Member of the Washington House of Representatives from the 48th district
- In office January 5, 2017 – January 7, 2025
- Preceded by: Patty Kuderer
- Succeeded by: Osman Salahuddin

Member of the Bellevue City Council
- In office January 1, 2016 – January 14, 2017
- Preceded by: Claudia Balducci
- Succeeded by: Ernie Simas

Personal details
- Born: 1964 (age 61–62) Vanderhoof, British Columbia, Canada
- Party: Democratic
- Children: 1
- Alma mater: University of British Columbia (BS) University of Washington (DPharm, MPA)

= Vandana Slatter =

Canadian-born American politician from Washington

Vandana Slatter (born 1964) is a Canadian-American politician, pharmacist, and scientist serving as a member of the Washington State Senate from the 48th district.

== Early life and education ==
Slatter was born in Vanderhoof, British Columbia, the daughter of Indian immigrants.
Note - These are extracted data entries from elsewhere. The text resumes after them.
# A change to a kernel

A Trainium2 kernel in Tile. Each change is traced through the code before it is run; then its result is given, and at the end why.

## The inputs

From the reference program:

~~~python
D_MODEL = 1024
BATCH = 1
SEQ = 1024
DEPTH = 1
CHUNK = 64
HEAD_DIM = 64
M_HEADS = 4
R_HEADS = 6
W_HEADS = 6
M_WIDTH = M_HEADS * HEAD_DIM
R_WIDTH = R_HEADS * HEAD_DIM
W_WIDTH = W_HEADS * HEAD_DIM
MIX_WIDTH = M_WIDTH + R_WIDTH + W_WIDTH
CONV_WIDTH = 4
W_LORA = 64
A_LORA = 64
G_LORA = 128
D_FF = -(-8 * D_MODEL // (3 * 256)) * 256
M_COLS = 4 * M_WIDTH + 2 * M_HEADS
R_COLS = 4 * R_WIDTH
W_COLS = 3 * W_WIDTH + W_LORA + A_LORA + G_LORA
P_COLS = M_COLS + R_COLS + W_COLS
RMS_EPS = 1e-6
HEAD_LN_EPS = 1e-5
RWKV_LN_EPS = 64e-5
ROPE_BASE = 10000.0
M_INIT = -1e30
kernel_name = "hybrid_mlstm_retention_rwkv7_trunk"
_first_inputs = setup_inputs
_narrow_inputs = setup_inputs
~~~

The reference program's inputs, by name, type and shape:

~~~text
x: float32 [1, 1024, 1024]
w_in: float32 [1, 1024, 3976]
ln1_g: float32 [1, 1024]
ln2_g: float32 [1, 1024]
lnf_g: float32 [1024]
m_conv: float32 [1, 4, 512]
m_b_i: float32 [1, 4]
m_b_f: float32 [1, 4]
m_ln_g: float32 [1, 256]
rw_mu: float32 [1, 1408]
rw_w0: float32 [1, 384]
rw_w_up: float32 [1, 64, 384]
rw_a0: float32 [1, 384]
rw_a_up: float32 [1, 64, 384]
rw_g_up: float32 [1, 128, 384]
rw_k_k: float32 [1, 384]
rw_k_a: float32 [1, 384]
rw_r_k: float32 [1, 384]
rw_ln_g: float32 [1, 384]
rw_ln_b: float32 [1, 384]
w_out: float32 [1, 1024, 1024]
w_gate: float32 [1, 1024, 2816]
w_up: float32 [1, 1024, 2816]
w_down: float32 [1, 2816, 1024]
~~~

Her father is a doctor.
Slatter earned a Bachelor of Science degree in pharmacy from the University of British Columbia, Doctor of Pharmacy from the University of Washington, and Master of Public Administration from the Evans School of Public Policy and Governance. While studying for her master's degree, Slatter worked in the office of U.S. Senator Maria Cantwell.

== Career ==
Slatter worked as a clinical pharmacist for Amgen before running for office. Slatter ran for Claudia Balducci's seat on the Bellevue city council after Balducci chose to run for King County Council. Slatter won her election and served until January 2017. Ernie Simas was appointed to her seat, but didn't run for election which Janice Zahn won in November 2017.

After Patty Kuderer was chosen to succeed Cyrus Habib, who had been elected Lieutenant Governor of Washington, in the Washington Senate, Slatter was appointed to succeed Kuderer in the Washington House and retained her seat in the 2017 special election.

Slatter was appointed to the Washington Senate on January 7, 2025, to fill the seat vacated by Kuderer following her election as Insurance Commissioner. In the 2025 special election to retain her seat in the Senate, fellow Democrat and representative for the 48th district Amy Walen challenged Slatter for the seat. Walen out spent Slatter and received more outside spending on her behalf, but Slatter retained her seat winning 58% of the vote.

== Personal life ==
Slatter and her husband, Greg, have one son. After earning her bachelor's degree, Slatter and her husband moved to Michigan. Slatter became a U.S. citizen in 2001.